How South Korean adoptees in Australia experience place
Dr Jessica Walton, DECRA Senior Research Fellow, explains the central role that time and place can play in the identity of South Korean adoptees in Australia for ADI Insights.
Dr Walton grew up in Virginia in the United States and has lived in Australia for the last 14 years. She’s also a Korean adoptee.
“My initial motivation for doing the research I do was based on my own personal experiences,” she said. “Growing up in the United States, I did experience racism from an early age and I think from those experiences and also wanting to do something about social inequalities, especially around race, that has motivated me to do the research I do.”
“As a Korean adoptee, I’m also interested in looking at the shared experiences of other Korean and transnational transracial adoptees around questions of identity and belonging, and what transnational adoption is like from the adoptees’ perspectives.”

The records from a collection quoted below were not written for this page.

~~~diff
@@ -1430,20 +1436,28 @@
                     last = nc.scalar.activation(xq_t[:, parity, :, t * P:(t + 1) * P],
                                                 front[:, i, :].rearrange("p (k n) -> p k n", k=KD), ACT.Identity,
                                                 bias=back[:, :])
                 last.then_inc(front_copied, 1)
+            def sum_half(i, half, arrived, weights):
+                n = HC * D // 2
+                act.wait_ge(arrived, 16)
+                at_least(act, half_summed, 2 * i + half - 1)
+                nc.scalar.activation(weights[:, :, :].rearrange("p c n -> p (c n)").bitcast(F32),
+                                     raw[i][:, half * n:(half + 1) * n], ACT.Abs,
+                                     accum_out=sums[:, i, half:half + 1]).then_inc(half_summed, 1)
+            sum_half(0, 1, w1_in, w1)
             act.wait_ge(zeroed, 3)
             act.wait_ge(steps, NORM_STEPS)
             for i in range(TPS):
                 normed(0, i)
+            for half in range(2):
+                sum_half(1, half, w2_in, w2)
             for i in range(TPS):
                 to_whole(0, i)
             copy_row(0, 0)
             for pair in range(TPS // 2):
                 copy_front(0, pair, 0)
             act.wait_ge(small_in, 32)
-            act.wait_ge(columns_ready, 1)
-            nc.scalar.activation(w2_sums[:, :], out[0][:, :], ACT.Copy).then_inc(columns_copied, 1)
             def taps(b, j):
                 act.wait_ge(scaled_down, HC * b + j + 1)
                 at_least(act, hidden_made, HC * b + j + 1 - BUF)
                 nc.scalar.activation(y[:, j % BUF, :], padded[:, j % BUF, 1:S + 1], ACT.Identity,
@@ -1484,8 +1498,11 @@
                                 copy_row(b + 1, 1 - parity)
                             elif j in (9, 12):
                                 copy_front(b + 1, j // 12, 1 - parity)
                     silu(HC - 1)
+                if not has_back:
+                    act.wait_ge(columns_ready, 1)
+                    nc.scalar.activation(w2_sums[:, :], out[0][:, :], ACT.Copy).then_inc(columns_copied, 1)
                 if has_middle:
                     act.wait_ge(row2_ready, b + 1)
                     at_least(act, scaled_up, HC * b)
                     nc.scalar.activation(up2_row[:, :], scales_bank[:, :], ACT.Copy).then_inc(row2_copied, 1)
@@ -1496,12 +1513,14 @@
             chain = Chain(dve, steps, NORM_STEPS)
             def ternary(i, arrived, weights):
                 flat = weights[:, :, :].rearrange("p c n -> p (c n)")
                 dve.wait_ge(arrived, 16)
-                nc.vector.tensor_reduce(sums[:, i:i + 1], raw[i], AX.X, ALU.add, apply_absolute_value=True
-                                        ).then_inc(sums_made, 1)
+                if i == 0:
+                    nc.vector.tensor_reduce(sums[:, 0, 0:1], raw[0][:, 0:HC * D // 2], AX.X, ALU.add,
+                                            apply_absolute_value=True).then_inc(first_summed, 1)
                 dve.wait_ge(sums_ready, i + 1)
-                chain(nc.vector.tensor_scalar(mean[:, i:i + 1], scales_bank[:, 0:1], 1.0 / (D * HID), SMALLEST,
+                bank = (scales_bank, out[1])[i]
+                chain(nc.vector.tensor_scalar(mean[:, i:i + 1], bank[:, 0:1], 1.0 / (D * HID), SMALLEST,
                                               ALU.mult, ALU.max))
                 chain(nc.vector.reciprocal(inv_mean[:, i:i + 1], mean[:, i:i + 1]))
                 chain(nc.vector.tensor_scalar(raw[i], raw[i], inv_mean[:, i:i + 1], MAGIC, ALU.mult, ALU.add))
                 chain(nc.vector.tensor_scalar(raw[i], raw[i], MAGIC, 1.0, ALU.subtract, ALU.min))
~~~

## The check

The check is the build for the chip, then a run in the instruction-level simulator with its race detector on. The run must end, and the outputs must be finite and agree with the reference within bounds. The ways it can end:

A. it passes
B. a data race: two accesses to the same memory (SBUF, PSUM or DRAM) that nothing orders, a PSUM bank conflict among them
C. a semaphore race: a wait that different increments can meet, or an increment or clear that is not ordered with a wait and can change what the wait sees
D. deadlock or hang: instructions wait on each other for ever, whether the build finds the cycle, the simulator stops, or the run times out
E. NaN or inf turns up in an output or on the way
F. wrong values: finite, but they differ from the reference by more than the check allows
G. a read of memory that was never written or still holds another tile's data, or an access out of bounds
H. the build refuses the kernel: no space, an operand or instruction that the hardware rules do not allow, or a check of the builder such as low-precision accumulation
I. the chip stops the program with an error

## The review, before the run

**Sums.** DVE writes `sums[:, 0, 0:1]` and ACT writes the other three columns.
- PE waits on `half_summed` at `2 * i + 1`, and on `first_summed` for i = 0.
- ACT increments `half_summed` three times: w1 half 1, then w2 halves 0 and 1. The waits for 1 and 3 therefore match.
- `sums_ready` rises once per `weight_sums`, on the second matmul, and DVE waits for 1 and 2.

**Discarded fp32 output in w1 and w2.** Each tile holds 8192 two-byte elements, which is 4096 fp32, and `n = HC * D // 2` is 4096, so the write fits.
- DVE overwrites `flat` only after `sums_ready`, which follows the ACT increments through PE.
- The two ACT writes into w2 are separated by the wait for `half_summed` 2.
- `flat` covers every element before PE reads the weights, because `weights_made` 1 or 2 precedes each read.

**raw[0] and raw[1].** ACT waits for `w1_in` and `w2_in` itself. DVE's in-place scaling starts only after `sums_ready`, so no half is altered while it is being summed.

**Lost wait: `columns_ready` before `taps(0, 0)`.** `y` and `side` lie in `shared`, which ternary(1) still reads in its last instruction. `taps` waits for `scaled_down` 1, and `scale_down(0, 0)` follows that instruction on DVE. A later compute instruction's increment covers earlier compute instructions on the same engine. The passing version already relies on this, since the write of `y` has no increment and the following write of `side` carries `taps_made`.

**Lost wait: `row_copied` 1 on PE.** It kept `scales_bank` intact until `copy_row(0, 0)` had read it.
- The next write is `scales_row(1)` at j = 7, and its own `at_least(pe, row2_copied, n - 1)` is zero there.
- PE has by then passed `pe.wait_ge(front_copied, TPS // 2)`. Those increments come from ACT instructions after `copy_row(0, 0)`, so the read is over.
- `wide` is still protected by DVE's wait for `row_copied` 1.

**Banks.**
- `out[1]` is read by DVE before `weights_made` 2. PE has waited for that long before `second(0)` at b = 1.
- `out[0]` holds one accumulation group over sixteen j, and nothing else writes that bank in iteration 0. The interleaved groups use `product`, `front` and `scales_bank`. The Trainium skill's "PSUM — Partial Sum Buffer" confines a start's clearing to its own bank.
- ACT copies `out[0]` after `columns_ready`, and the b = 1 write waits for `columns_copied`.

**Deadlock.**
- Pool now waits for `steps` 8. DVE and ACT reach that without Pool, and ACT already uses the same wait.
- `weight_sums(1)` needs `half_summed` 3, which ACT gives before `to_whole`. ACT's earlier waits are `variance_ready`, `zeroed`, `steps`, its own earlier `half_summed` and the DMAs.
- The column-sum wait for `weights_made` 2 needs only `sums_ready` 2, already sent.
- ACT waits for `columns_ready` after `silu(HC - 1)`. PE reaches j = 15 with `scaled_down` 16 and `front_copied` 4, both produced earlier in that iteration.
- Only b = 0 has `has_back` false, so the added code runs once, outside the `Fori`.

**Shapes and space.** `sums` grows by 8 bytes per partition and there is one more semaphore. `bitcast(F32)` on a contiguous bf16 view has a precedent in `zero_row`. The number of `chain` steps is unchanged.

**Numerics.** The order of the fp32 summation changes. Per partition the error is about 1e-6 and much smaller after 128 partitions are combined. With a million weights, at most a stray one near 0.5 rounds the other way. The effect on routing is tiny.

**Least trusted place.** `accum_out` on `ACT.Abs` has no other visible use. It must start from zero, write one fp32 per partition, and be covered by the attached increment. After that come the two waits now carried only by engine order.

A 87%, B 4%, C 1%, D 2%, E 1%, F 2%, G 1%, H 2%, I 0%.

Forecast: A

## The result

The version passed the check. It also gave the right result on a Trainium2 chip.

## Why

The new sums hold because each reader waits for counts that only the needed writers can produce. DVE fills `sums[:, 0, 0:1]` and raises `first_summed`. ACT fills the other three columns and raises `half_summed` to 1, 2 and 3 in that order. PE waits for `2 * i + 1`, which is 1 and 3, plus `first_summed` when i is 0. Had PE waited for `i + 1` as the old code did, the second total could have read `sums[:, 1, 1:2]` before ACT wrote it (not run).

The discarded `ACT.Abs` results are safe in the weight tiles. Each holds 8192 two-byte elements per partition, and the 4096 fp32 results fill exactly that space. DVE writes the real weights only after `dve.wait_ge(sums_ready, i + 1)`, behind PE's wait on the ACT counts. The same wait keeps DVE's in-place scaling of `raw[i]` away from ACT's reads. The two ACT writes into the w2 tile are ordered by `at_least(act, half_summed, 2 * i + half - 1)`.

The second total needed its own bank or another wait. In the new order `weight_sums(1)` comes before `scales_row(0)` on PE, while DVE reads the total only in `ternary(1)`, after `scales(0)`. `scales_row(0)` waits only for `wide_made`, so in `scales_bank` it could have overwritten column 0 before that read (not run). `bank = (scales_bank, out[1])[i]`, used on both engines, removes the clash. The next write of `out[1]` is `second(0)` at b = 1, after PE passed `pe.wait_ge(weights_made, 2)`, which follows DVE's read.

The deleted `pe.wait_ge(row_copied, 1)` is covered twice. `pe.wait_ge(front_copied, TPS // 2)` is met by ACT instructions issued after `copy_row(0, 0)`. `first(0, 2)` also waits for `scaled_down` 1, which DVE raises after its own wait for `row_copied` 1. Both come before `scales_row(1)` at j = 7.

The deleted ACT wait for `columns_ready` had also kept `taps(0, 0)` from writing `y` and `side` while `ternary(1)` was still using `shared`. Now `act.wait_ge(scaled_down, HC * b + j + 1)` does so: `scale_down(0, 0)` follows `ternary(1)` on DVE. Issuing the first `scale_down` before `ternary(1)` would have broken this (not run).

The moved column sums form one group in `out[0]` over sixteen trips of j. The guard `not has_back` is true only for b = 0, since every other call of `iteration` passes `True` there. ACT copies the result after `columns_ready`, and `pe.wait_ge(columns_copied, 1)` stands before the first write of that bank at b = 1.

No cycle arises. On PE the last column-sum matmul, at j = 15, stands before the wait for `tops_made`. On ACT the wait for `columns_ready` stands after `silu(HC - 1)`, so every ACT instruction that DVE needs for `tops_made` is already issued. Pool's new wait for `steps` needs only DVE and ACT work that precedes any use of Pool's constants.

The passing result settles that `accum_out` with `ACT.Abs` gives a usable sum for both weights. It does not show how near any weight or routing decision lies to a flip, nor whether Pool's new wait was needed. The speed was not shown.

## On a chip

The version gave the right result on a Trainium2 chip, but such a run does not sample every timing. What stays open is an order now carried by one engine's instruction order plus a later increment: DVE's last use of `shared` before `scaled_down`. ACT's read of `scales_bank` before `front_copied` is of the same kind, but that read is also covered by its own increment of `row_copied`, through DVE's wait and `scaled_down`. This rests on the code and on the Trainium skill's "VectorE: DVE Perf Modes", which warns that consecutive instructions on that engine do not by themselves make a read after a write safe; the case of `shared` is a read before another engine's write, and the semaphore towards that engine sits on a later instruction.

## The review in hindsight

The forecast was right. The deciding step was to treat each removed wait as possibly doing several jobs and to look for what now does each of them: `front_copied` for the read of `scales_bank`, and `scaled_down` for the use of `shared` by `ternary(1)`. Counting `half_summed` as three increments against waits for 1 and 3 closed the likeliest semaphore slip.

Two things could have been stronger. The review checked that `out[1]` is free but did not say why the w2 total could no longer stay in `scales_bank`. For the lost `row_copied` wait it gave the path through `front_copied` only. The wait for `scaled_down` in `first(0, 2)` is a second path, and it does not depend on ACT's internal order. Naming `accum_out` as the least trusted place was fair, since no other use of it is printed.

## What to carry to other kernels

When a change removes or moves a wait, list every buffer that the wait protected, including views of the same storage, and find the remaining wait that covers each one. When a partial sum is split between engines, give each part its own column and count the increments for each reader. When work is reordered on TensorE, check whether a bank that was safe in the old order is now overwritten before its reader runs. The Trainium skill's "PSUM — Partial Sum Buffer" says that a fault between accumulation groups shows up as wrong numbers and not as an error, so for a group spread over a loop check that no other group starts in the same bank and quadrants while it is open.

“If I look back at why I get up in the morning and do this research, it’s for other people. I’m not motivated by impact factors or academic kudos. It’s about what matters for people and their everyday life.”
Dr Walton is currently working on a collaborative international project which analyses the lives of Korean migrants who were born or grew up in Australia and New Zealand, the role that they play in their host societies, their connections with the Korean community and with the Korean homeland, and the formation of their identities. Her role in the project is to understand the experiences of Korean adoptees in Australia.
Close to 180,000 children have been adopted from South Korea since the transnational adoption program began in the 1950s after the Korean War. At its peak in 1985, 8,837 children were sent overseas from South Korea for adoption, about 24 children per day, many of whom came to Australia.
“The impetus for the program was the high number of bi-racial children born in Korea during and after the War. Due to the racism and ethnic homogeneity that continues to define South Korean nationalism as well as ongoing gender inequalities, these children and their families would have been subject to harmful discrimination in South Korea.”
“However, bi-racial children only form a small number of the overall children sent for adoption and the program soon became much more extensive as a kind of social welfare ‘solution’ which allowed the government to not invest in local welfare particularly for single mothers.”
She’s working alongside researchers from Changwon National University, Chonnam National University, the University of Auckland and the Migration Research Training Centre of the International Organisation for Migration, as well as A/Prof David Hundt, another member of the Alfred Deakin Institute.
“I was really excited when I was asked to be on this project,” Dr Walton said. “On one level, Korean adoptees are migrants in the sense that they’ve literally migrated from Korea to another country like Australia. They would technically be classified as a first-generation migrant despite having vastly different migration and life experiences as other non-adopted first generation migrants.”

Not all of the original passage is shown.